Crate ringkernel_derive

Crate ringkernel_derive 

Source
Expand description

Procedural macros for RingKernel.

This crate provides the following macros:

  • #[derive(RingMessage)] - Implement the RingMessage trait for message types
  • #[derive(PersistentMessage)] - Implement PersistentMessage for GPU kernel dispatch
  • #[ring_kernel] - Define a ring kernel handler
  • #[stencil_kernel] - Define a GPU stencil kernel (with cuda-codegen feature)
  • #[gpu_kernel] - Define a multi-backend GPU kernel with capability checking

§Example

use ringkernel_derive::{RingMessage, ring_kernel};

#[derive(RingMessage)]
struct AddRequest {
    #[message(id)]
    id: MessageId,
    a: f32,
    b: f32,
}

#[derive(RingMessage)]
struct AddResponse {
    #[message(id)]
    id: MessageId,
    result: f32,
}

#[ring_kernel(id = "adder")]
async fn process(ctx: &mut RingContext, req: AddRequest) -> AddResponse {
    AddResponse {
        id: MessageId::generate(),
        result: req.a + req.b,
    }
}

§Multi-Backend GPU Kernels

The #[gpu_kernel] macro enables multi-backend code generation with capability checking:

use ringkernel_derive::gpu_kernel;

// Generate code for CUDA and Metal, with fallback order
#[gpu_kernel(backends = [cuda, metal], fallback = [wgpu, cpu])]
fn saxpy(x: &[f32], y: &mut [f32], a: f32, n: i32) {
    let idx = global_thread_id_x();
    if idx < n {
        y[idx as usize] = a * x[idx as usize] + y[idx as usize];
    }
}

// Require specific capabilities at compile time
#[gpu_kernel(backends = [cuda], requires = [f64, atomic64])]
fn double_precision(data: &mut [f64], n: i32) {
    // Uses f64 operations - validated at compile time
}

§Stencil Kernels (with cuda-codegen feature)

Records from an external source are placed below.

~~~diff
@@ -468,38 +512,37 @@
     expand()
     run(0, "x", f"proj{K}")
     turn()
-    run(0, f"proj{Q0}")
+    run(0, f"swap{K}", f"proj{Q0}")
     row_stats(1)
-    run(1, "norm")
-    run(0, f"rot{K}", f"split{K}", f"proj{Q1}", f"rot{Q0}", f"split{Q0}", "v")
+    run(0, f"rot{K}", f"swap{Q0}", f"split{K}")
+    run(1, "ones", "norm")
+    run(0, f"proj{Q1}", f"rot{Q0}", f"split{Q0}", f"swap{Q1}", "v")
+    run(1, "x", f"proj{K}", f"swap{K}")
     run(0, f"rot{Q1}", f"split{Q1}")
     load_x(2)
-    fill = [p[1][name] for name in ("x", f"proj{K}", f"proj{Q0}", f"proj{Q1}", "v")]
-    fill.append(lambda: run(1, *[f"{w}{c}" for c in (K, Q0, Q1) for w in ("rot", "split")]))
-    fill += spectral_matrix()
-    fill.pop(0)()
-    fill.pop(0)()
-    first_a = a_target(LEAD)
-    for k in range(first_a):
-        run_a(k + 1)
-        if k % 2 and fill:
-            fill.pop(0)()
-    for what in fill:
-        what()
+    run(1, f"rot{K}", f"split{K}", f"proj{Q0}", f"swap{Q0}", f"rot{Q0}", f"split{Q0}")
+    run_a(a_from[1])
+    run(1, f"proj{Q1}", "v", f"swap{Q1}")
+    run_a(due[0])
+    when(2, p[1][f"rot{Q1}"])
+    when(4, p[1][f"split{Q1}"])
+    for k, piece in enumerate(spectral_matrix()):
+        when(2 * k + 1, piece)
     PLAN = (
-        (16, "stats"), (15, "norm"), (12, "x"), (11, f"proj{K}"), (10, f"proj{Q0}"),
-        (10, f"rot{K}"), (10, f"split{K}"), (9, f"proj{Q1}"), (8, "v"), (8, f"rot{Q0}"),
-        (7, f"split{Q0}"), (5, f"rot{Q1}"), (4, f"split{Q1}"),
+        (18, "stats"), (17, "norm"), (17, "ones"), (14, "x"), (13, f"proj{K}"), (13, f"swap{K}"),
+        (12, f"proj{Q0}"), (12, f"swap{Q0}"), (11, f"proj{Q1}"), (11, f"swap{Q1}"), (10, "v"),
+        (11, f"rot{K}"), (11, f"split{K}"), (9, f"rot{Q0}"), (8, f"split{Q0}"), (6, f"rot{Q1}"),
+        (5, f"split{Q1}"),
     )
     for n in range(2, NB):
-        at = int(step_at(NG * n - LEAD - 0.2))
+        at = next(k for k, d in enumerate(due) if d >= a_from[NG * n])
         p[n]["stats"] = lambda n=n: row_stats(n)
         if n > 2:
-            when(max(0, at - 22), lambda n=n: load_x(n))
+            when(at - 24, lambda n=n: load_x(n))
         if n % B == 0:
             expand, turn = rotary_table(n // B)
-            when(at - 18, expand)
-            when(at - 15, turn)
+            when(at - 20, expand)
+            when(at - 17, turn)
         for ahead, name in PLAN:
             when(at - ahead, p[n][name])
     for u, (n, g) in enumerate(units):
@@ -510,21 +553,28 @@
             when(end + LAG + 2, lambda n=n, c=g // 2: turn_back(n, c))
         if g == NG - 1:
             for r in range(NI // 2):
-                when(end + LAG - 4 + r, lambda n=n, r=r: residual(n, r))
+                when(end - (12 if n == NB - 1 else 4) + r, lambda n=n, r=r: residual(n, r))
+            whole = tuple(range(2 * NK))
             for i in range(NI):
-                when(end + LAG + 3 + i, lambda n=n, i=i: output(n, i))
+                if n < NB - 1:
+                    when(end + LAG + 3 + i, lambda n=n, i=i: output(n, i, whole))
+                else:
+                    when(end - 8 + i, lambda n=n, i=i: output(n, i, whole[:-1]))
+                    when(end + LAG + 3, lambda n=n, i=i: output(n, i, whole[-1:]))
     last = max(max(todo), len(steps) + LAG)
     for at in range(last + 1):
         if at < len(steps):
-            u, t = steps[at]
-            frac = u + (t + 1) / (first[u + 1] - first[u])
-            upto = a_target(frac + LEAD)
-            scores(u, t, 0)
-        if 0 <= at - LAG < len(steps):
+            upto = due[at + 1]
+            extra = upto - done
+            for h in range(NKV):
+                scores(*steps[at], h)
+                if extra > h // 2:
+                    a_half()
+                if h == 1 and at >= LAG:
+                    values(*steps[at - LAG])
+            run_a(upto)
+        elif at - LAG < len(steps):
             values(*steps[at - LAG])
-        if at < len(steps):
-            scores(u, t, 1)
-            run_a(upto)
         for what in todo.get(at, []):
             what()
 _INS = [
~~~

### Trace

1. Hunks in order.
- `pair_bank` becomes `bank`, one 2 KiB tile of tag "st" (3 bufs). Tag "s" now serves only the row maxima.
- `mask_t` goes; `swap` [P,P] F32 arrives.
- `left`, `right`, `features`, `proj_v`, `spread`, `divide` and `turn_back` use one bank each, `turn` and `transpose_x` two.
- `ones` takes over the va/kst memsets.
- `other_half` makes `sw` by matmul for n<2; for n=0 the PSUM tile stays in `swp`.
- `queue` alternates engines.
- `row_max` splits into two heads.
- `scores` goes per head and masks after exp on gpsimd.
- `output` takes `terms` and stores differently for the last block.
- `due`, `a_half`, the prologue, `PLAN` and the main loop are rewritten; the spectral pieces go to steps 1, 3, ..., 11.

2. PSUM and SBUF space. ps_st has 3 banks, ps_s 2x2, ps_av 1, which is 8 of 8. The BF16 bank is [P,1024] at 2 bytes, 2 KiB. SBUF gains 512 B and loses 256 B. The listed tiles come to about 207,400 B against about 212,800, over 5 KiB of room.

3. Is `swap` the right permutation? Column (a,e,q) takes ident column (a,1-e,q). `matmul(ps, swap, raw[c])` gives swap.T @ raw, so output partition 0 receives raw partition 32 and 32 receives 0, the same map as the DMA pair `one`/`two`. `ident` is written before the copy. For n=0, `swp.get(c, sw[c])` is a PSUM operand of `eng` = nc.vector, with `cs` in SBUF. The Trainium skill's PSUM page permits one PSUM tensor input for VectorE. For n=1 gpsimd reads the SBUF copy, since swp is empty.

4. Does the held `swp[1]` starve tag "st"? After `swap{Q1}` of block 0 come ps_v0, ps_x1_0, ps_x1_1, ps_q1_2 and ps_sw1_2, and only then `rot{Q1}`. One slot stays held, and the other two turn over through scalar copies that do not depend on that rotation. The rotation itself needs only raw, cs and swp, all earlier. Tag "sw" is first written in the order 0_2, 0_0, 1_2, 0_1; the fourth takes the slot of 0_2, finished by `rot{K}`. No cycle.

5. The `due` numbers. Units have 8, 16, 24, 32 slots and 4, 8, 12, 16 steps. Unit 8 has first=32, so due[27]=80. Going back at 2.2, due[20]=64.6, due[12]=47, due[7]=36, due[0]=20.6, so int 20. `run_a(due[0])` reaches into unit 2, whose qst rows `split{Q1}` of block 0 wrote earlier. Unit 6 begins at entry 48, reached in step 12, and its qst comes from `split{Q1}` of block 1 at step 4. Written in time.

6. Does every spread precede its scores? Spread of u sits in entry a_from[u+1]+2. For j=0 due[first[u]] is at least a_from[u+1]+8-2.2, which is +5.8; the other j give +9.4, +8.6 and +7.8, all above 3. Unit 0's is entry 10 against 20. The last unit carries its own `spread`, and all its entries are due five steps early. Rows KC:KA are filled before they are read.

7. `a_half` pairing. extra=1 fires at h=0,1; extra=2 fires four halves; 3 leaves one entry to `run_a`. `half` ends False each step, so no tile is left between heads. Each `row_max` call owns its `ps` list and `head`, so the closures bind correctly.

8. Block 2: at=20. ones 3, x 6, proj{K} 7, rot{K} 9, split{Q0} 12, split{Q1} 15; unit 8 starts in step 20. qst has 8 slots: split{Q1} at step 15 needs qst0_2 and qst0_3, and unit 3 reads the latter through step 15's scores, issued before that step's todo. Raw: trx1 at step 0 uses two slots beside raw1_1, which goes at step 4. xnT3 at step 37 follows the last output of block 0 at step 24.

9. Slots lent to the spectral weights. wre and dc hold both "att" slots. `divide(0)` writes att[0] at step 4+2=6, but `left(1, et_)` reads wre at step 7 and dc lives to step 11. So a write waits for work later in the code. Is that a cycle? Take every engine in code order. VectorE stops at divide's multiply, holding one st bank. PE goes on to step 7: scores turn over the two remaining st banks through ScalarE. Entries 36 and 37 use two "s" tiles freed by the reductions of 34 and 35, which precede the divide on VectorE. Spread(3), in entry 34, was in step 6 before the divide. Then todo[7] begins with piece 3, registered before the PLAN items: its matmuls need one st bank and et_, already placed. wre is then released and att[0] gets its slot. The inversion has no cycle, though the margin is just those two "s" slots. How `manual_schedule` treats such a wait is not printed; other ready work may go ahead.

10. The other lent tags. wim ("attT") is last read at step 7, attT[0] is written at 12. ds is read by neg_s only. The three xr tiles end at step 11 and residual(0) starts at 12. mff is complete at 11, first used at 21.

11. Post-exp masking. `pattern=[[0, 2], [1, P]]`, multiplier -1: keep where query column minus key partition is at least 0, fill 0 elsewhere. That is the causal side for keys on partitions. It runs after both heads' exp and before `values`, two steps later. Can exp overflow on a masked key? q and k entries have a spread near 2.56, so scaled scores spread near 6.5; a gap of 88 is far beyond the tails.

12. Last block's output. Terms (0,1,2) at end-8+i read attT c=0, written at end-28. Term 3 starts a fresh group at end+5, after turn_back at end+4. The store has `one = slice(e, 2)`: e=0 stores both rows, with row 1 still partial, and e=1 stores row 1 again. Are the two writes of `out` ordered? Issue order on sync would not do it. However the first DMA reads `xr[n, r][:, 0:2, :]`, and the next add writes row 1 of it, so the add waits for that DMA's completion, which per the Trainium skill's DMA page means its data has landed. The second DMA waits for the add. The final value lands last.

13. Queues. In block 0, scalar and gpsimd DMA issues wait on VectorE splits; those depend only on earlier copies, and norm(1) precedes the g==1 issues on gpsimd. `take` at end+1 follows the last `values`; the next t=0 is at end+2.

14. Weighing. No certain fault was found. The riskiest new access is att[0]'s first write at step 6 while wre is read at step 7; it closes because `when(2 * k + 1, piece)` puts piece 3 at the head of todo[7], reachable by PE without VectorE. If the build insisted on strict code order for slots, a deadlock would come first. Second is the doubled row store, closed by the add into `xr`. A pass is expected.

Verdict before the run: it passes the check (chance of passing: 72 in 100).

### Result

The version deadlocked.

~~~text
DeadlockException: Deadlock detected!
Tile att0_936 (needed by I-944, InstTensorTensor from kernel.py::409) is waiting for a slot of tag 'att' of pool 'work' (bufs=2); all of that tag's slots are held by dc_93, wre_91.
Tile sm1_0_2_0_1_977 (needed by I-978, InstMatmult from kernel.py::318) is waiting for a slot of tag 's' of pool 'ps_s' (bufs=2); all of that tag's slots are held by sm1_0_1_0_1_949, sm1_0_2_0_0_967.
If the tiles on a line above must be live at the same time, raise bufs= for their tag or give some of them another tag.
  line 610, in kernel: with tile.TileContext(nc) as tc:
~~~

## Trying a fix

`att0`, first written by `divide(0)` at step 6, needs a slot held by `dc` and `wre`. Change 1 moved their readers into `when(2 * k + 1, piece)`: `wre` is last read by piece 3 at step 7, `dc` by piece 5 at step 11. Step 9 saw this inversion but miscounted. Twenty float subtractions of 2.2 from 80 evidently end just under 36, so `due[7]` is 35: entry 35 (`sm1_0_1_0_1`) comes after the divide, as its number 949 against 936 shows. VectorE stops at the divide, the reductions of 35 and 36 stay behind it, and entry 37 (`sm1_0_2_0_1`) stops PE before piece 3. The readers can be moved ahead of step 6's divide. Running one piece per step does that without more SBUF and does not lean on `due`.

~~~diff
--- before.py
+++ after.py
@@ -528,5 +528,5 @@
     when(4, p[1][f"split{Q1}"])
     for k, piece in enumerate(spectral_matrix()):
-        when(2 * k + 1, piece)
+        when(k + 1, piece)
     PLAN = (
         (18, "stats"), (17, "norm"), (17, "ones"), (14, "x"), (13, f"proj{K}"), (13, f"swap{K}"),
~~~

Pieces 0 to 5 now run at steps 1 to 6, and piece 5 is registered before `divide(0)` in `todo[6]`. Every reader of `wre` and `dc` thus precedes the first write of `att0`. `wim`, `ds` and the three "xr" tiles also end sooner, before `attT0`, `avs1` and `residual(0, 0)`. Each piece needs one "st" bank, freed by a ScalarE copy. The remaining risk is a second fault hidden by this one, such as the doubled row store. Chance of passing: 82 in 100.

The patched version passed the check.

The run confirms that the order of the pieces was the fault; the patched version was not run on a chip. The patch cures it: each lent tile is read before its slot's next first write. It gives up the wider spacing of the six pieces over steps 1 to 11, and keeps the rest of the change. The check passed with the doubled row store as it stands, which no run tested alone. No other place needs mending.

use ringkernel_derive::stencil_kernel;
use ringkernel_cuda_codegen::GridPos;

#[stencil_kernel(id = "fdtd", grid = "2d", tile_size = 16, halo = 1)]
fn fdtd(p: &[f32], p_prev: &mut [f32], c2: f32, pos: GridPos) {
    let curr = p[pos.idx()];
    let lap = pos.north(p) + pos.south(p) + pos.east(p) + pos.west(p) - 4.0 * curr;
    p_prev[pos.idx()] = 2.0 * curr - p_prev[pos.idx()] + c2 * lap;
}

Attribute Macros§

gpu_kernel
Attribute macro for defining multi-backend GPU kernels.
ring_kernel
Attribute macro for defining ring kernel handlers.
stencil_kernel
Attribute macro for defining stencil kernels that transpile to CUDA.

Derive Macros§

ControlBlockState
Derive macro for implementing EmbeddedState trait.
GpuType
Derive macro for GPU-compatible types.
PersistentMessage
Derive macro for implementing the PersistentMessage trait.
RingMessage
Derive macro for implementing the RingMessage trait.